◆ Record excerpts:
'''
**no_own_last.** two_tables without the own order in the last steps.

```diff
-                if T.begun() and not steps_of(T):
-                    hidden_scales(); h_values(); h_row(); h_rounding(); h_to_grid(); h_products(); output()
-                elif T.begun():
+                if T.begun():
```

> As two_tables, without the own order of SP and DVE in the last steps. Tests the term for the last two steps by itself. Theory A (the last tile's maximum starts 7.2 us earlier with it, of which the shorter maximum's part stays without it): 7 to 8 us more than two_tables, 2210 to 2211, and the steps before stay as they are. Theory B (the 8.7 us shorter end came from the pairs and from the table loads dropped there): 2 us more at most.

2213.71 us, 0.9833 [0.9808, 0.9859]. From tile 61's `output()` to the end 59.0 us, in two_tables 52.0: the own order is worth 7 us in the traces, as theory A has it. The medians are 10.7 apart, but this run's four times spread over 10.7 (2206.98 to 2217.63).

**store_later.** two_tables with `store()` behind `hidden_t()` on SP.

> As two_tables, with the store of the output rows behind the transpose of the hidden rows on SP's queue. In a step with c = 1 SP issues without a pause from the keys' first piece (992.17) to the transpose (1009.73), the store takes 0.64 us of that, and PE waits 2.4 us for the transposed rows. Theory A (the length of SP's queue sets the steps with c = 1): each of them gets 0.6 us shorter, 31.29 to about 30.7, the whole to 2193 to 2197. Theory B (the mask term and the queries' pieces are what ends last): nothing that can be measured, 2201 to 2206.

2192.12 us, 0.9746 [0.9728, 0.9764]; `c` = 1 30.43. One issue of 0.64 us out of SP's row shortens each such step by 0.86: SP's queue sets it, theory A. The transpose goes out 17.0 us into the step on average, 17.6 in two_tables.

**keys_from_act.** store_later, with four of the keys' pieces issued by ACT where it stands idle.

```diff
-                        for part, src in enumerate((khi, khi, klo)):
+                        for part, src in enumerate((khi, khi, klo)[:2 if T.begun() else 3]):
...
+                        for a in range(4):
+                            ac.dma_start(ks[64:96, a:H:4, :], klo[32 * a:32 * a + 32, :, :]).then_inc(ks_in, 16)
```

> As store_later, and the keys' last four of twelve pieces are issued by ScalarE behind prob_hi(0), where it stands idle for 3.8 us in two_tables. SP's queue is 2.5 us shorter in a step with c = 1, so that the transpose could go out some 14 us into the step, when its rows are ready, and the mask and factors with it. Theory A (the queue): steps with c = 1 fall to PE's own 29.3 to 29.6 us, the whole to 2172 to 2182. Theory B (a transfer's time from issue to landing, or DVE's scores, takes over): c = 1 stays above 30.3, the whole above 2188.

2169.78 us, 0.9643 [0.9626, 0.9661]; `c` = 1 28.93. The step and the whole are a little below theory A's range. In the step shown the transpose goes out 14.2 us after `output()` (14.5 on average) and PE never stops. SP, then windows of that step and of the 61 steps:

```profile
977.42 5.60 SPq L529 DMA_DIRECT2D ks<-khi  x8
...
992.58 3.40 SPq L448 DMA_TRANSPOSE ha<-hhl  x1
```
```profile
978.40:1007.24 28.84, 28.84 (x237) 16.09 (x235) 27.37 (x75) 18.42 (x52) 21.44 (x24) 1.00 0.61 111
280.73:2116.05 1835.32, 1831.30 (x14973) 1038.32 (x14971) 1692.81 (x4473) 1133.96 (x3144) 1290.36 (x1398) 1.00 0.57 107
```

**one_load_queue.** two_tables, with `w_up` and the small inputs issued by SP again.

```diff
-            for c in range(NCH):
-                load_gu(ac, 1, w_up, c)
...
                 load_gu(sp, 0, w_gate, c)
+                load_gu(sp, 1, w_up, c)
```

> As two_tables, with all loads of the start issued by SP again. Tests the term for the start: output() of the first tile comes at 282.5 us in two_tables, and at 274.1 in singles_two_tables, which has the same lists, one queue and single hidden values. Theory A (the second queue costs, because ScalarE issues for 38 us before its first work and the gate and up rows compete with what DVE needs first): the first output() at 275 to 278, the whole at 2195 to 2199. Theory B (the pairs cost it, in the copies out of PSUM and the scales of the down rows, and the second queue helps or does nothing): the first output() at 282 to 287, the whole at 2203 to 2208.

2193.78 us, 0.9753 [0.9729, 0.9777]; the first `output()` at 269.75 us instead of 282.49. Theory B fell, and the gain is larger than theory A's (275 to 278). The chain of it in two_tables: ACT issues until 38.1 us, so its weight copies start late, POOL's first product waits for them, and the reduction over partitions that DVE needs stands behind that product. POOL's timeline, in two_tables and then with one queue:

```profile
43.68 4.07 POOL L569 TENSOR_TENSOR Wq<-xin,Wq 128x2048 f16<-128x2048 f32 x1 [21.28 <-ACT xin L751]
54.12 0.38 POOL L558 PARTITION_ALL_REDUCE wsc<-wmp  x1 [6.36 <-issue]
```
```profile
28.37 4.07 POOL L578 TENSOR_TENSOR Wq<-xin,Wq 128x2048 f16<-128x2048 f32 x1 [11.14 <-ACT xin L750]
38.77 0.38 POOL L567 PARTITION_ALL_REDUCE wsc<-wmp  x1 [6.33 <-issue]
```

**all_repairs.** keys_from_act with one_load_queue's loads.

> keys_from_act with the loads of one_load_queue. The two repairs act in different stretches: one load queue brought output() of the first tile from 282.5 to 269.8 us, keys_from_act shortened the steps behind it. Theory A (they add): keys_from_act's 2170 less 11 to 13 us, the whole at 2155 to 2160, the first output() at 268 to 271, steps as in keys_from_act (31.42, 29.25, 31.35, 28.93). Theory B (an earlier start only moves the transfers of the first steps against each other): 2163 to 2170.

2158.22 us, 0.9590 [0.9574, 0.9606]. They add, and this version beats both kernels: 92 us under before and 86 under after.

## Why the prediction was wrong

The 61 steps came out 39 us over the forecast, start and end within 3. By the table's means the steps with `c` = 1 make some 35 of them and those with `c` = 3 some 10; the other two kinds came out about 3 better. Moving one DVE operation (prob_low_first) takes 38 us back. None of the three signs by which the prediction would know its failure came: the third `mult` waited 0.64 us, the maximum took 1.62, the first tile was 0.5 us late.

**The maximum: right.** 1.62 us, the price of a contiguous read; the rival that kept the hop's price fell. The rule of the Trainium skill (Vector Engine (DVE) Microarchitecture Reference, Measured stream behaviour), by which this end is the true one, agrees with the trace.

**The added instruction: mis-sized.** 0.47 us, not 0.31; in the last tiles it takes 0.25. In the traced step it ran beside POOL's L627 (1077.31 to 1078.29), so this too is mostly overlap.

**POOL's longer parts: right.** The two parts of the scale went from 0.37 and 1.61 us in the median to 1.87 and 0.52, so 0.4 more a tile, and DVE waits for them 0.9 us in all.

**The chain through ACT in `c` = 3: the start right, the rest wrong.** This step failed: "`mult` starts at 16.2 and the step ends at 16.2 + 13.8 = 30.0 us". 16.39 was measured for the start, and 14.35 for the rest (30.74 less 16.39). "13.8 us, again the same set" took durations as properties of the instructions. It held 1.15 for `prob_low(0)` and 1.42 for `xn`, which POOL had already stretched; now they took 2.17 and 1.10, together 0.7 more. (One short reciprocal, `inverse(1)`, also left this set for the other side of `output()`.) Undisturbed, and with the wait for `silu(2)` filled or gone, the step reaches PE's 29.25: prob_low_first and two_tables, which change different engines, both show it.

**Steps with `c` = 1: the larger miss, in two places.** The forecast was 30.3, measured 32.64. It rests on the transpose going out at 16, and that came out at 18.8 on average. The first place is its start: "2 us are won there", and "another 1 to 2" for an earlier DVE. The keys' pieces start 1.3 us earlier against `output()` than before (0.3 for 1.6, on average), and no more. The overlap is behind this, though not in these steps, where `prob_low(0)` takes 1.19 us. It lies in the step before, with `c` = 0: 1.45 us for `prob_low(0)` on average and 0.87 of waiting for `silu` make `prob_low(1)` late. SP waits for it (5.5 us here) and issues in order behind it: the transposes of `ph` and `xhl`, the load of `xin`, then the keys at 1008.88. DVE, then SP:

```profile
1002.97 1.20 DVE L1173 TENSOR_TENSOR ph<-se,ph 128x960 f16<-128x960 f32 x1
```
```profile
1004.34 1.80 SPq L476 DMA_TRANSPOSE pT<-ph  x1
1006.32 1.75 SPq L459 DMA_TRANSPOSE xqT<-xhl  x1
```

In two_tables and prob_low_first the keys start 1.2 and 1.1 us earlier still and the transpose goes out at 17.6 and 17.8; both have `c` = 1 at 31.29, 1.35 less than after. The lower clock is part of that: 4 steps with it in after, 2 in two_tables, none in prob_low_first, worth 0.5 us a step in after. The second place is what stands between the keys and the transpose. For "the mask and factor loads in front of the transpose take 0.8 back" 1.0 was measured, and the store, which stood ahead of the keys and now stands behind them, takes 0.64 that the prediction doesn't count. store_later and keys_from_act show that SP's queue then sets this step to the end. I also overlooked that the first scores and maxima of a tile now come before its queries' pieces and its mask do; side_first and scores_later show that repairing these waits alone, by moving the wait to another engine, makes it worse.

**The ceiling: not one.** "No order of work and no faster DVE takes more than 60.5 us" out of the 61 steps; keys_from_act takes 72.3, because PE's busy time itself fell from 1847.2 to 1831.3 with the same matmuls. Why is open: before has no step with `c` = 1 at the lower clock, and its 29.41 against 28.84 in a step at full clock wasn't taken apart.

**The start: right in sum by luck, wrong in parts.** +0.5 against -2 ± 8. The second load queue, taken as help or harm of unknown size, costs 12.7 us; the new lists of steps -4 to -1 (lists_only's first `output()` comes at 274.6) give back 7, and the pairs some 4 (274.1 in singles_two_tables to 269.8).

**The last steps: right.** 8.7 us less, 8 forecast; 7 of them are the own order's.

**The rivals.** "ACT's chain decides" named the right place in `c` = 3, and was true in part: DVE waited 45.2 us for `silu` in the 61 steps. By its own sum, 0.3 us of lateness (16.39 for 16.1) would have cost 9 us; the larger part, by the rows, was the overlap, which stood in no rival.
'''
◆ Description of the task: Working from the records above, tally the lines that contain "enumerate" and give only the total.

◆ Response area: 2